Ollama now supports running OpenAI's Codex locally with open-source models including DeepSeek V4, Gemma 4, and Qwen 3.6. The move eliminates API costs and rate limits, targeting developers frustrated by pricing and latency.
Key facts
- Ollama supports DeepSeek V4, Gemma 4, Qwen 3.6 for Codex.
- No API costs or rate limits for local execution.
- Hardware likely requires 16GB+ VRAM GPU.
- Exact model performance vs. OpenAI Codex unmeasured.
- Market pressure on OpenAI/Microsoft for differentiation.
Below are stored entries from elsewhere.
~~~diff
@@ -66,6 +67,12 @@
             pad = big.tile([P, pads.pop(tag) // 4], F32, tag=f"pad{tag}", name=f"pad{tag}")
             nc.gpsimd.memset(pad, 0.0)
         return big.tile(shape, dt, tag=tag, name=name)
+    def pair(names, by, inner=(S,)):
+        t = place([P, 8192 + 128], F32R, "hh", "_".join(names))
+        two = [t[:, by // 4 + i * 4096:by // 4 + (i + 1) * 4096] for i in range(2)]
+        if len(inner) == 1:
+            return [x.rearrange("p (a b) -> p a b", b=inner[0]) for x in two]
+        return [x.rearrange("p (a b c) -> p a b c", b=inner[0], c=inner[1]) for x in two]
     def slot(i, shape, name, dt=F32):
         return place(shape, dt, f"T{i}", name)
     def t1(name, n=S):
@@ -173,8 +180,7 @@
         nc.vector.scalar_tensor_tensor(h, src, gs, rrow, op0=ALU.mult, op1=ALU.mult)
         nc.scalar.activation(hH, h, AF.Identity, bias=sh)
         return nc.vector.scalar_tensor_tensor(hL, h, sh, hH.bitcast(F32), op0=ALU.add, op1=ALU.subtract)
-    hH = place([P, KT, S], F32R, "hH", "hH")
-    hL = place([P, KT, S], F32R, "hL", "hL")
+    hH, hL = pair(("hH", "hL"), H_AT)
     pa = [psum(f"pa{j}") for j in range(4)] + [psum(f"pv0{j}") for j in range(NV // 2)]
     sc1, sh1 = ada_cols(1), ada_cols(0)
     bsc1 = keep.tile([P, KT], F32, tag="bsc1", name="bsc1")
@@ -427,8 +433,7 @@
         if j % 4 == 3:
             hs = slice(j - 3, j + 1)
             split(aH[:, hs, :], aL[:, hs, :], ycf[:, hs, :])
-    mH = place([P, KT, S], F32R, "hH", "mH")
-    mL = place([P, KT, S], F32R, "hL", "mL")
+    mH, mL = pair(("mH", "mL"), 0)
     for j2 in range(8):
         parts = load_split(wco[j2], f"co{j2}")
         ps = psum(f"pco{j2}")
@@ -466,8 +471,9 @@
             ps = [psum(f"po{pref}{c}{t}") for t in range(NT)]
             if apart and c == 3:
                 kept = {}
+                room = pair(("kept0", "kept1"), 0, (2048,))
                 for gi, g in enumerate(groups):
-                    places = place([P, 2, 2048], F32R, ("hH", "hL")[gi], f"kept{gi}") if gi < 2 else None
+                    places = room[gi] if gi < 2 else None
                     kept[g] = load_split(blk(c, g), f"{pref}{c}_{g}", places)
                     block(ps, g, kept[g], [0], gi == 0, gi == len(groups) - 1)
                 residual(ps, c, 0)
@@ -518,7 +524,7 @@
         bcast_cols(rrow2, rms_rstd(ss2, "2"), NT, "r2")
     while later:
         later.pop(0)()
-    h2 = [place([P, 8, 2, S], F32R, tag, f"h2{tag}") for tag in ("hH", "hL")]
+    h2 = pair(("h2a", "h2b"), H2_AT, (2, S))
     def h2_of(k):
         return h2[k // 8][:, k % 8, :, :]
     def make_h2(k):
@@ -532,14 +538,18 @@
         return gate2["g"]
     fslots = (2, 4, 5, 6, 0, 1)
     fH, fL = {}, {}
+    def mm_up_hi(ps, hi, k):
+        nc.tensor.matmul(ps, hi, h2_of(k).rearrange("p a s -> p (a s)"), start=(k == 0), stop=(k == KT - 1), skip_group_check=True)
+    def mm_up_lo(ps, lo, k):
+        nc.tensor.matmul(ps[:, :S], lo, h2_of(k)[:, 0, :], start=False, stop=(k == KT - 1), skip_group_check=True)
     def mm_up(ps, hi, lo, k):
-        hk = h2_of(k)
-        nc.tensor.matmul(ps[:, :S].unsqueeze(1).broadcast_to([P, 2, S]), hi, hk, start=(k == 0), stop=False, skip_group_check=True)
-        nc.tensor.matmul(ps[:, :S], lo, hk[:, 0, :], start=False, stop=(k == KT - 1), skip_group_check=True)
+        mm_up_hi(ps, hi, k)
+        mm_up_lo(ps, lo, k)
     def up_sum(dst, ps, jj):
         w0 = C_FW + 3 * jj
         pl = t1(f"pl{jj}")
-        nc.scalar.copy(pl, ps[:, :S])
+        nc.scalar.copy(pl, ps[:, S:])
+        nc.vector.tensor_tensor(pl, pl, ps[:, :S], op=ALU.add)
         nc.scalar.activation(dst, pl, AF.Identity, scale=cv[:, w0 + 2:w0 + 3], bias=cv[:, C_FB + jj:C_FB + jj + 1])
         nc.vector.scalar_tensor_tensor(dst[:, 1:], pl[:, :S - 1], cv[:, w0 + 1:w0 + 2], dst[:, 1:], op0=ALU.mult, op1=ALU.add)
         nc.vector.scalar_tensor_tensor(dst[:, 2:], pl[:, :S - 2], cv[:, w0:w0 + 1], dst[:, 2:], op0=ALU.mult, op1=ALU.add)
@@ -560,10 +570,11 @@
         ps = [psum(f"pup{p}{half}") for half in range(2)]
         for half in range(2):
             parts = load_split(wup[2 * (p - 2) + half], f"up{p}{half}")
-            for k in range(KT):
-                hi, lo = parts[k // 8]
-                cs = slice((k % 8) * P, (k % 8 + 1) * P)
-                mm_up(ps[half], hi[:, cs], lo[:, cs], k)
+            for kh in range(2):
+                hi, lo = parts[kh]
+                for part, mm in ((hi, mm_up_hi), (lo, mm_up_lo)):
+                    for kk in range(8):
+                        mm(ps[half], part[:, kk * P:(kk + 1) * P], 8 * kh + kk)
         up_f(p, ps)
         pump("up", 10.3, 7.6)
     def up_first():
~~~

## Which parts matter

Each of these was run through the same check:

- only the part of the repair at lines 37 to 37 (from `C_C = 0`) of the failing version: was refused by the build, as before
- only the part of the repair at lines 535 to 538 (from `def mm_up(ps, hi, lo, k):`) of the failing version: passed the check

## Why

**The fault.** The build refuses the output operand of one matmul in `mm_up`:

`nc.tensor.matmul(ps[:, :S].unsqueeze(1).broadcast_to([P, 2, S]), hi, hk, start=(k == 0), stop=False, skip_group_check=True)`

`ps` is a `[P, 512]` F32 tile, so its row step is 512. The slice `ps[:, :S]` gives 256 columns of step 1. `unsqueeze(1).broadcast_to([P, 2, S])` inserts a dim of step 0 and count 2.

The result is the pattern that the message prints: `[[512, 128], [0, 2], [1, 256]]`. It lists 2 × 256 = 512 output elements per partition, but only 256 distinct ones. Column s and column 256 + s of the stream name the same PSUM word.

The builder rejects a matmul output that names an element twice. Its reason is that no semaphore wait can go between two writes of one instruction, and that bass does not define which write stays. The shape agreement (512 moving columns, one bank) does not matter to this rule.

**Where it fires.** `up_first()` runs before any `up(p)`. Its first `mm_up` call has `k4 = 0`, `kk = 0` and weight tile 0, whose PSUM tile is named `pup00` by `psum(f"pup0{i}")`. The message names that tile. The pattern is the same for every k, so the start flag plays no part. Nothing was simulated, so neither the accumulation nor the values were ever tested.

Ollama now supports running OpenAI's Codex locally with open-source models including DeepSeek V4, Gemma 4, and Qwen 3.6. No API costs, no rate limits, and 100% local execution are the headline promises, according to a post by @intheworldofai on X. The exact performance delta between these open models and OpenAI's proprietary Codex remains unmeasured, but the availability signals a shift toward self-hosted code generation.
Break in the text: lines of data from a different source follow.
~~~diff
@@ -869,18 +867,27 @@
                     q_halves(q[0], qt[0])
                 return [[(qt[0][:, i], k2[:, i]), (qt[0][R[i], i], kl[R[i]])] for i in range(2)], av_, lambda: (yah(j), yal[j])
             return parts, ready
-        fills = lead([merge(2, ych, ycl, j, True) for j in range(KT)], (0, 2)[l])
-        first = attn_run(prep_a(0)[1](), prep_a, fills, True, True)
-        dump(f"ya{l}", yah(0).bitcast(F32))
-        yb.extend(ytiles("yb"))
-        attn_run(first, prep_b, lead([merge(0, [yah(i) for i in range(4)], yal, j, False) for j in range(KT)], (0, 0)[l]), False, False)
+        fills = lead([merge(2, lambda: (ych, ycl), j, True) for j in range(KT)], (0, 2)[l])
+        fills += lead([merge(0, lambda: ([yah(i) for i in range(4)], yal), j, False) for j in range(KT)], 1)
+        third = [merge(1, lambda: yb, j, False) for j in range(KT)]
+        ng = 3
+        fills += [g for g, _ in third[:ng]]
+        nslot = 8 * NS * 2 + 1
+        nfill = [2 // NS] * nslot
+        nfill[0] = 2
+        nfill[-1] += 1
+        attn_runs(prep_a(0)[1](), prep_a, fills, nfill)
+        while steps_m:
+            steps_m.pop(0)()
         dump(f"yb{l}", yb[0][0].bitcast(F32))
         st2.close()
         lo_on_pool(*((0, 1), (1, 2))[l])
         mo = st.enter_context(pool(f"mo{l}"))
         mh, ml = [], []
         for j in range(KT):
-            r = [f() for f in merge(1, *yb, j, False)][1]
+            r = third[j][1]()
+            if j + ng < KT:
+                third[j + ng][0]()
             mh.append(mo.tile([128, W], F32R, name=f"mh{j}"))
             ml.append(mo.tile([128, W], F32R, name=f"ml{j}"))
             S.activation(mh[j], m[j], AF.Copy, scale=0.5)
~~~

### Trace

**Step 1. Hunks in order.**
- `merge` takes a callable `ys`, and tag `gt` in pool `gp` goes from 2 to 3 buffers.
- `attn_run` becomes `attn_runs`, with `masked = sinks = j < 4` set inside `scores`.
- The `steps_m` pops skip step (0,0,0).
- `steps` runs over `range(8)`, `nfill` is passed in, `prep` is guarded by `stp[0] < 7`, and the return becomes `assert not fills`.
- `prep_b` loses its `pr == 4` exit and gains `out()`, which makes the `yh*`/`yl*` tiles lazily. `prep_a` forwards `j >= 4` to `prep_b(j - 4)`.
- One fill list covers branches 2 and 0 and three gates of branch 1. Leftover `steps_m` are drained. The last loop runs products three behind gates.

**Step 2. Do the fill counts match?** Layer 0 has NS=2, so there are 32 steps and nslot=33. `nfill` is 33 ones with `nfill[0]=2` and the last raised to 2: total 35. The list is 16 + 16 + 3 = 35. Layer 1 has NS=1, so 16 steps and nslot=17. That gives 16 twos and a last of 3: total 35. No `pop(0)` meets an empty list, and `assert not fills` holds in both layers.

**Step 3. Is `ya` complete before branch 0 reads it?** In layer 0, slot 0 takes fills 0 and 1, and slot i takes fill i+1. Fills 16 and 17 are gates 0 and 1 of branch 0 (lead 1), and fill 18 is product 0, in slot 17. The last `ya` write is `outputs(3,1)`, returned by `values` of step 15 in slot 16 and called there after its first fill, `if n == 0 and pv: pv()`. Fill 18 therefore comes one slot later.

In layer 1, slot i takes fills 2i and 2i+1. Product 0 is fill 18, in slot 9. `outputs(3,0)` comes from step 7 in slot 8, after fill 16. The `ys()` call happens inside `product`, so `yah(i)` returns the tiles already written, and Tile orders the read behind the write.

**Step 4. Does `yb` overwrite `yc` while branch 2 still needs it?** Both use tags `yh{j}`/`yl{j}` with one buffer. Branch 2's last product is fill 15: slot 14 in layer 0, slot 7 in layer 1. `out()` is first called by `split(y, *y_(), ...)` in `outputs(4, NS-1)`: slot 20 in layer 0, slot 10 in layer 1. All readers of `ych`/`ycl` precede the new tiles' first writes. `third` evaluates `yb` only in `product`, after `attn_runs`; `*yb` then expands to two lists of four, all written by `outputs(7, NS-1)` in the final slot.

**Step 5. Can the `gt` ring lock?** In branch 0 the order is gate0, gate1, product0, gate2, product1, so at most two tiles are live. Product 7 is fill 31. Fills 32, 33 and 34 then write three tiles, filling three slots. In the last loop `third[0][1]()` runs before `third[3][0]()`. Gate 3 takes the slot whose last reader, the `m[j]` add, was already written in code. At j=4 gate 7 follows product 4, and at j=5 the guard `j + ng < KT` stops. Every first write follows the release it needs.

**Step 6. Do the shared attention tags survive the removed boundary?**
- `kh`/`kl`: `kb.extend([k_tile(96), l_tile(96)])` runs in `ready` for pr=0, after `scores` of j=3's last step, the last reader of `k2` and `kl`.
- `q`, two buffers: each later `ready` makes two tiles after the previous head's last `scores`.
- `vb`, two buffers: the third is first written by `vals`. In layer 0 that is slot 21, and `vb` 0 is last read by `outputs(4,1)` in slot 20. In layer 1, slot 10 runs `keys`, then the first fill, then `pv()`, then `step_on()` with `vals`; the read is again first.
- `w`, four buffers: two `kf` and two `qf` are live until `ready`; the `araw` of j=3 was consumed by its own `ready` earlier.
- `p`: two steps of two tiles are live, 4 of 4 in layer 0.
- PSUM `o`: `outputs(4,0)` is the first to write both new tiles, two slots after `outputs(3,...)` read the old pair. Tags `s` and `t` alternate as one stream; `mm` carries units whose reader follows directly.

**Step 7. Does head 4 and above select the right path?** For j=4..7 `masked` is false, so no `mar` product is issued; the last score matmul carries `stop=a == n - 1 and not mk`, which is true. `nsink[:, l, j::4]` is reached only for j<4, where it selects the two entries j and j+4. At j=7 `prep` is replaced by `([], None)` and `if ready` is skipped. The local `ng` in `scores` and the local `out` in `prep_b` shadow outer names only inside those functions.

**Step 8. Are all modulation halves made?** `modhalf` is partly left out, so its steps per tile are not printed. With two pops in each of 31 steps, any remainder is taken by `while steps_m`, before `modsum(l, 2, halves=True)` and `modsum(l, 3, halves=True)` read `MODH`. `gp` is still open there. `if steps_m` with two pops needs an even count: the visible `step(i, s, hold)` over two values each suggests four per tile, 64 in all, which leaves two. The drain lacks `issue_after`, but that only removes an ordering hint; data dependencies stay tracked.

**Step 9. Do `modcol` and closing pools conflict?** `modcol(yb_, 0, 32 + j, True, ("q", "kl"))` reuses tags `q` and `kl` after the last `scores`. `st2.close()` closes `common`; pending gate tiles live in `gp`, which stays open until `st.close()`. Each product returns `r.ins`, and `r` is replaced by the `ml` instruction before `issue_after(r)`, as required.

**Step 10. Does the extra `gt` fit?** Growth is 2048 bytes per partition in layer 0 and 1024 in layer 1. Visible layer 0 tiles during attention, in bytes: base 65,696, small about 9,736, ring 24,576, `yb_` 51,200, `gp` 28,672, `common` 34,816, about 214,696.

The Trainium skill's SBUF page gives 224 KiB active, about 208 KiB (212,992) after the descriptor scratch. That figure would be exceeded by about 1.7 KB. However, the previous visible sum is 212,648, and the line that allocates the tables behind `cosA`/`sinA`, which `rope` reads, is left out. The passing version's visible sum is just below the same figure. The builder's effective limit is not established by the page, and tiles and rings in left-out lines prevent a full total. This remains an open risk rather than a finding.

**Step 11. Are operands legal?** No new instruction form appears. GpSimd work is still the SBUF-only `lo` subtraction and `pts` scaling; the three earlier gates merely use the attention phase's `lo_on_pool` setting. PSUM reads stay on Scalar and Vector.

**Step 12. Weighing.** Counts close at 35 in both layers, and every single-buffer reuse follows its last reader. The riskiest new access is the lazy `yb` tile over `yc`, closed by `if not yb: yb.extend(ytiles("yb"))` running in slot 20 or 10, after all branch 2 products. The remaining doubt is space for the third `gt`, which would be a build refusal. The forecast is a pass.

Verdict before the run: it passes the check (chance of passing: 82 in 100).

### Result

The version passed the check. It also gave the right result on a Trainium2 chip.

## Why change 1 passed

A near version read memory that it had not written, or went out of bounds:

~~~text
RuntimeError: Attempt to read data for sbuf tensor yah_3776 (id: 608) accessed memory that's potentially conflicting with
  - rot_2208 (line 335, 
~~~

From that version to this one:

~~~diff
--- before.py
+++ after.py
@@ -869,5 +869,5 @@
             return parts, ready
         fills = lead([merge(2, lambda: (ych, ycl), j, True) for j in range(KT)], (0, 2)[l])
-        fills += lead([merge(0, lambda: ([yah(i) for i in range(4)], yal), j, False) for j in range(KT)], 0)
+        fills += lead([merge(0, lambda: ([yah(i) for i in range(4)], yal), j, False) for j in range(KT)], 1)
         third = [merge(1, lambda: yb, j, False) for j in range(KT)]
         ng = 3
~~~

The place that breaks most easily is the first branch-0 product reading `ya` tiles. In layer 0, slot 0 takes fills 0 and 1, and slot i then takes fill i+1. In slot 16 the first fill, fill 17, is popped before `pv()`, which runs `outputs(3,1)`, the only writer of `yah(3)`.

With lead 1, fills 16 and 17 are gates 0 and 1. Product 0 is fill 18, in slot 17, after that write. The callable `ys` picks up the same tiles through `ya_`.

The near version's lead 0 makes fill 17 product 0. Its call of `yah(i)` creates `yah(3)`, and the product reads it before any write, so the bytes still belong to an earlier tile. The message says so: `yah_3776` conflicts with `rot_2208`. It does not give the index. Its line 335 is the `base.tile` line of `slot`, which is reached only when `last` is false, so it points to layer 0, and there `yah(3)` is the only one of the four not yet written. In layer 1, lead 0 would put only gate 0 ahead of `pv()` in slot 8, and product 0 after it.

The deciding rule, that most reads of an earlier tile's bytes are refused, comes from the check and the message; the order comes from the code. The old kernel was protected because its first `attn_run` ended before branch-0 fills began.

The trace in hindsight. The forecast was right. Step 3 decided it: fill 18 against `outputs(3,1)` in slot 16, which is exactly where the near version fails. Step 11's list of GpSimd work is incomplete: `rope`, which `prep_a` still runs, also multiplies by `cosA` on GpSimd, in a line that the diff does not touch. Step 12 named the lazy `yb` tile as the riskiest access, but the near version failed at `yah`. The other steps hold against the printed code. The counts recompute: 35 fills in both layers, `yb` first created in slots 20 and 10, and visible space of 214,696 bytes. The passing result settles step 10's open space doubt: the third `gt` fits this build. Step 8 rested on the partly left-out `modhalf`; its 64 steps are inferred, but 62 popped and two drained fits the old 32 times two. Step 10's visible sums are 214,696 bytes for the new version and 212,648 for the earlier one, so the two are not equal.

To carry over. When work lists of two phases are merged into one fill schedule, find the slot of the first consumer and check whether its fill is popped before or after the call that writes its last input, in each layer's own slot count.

The move targets developers frustrated by API pricing and latency. Codex, which powers GitHub Copilot and other tools, has historically required cloud access. Ollama's integration bypasses that entirely, though users must manage their own hardware—likely requiring GPUs with at least 16GB VRAM for models like DeepSeek V4.
This is not the first local Codex-like tool; alternatives like Code Llama and StarCoder have existed. But Ollama's ecosystem—already popular for running LLaMA, Mistral, and other models—makes it the most accessible distribution channel. The unique take: this commoditizes code generation APIs, pressuring OpenAI and Microsoft to differentiate on fine-tuning or enterprise features rather than raw access.
Key limitations: the source does not disclose specific benchmarks, model sizes, or installation steps. Users must verify compatibility with their hardware and model versions. The tweet links to an external guide, but no independent testing has been published yet.
What this means for the market
Local code generation reduces latency to near-zero for inference and eliminates per-token costs. For individual developers and small teams, this could be transformative. For enterprises, data privacy concerns around sending code to external APIs vanish. However, model quality may not match OpenAI's latest Codex, which has been fine-tuned on GitHub data.
The competitive landscape
OpenAI's Codex faces growing competition from open-weight models. DeepSeek V4, Gemma 4, and Qwen 3.6 each target code generation, with varying strengths in different programming languages. Ollama's integration creates a unified interface, lowering the barrier to switching. [According to @intheworldofai], the setup is straightforward, but no detailed documentation has been released.
What to watch
Watch for independent benchmarks on SWE-Bench or HumanEval comparing these local models to OpenAI's hosted Codex, and whether Ollama releases official performance numbers. Also monitor GitHub Copilot pricing adjustments if local adoption accelerates.